* [What is needed] Which lines below contain "before"? Copy every one of them.

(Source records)
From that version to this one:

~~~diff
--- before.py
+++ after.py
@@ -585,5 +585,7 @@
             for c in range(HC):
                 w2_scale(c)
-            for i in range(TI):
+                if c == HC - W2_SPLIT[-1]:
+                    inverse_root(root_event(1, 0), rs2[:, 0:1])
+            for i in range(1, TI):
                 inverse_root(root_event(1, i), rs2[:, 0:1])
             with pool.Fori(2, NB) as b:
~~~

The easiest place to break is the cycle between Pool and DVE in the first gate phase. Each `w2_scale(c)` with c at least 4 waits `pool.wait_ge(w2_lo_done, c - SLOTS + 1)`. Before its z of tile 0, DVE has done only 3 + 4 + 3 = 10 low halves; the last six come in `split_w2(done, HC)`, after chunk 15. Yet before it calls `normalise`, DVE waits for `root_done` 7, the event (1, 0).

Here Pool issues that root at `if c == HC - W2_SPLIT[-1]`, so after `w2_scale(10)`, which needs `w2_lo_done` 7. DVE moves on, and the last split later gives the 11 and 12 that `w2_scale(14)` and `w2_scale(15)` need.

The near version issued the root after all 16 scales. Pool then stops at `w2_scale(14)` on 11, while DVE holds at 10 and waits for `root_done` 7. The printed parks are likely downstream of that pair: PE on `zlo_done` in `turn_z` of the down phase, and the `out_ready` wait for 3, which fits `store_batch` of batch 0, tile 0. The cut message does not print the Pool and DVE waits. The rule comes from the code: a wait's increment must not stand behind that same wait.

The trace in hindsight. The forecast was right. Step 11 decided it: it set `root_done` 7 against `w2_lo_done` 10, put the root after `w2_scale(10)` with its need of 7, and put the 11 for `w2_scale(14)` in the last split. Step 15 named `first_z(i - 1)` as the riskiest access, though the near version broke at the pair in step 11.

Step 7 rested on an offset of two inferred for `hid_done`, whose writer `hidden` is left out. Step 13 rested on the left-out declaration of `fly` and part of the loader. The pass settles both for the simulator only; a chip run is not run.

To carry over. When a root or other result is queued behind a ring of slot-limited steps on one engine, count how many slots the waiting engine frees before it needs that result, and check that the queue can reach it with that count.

* [Task answer]
--- before.py
The easiest place to break is the cycle between Pool and DVE in the first gate phase. Each `w2_scale(c)` with c at least 4 waits `pool.wait_ge(w2_lo_done, c - SLOTS + 1)`. Before its z of tile 0, DVE has done only 3 + 4 + 3 = 10 low halves; the last six come in `split_w2(done, HC)`, after chunk 15. Yet before it calls `normalise`, DVE waits for `root_done` 7, the event (1, 0).
To carry over. When a root or other result is queued behind a ring of slot-limited steps on one engine, count how many slots the waiting engine frees before it needs that result, and check that the queue can reach it with that count.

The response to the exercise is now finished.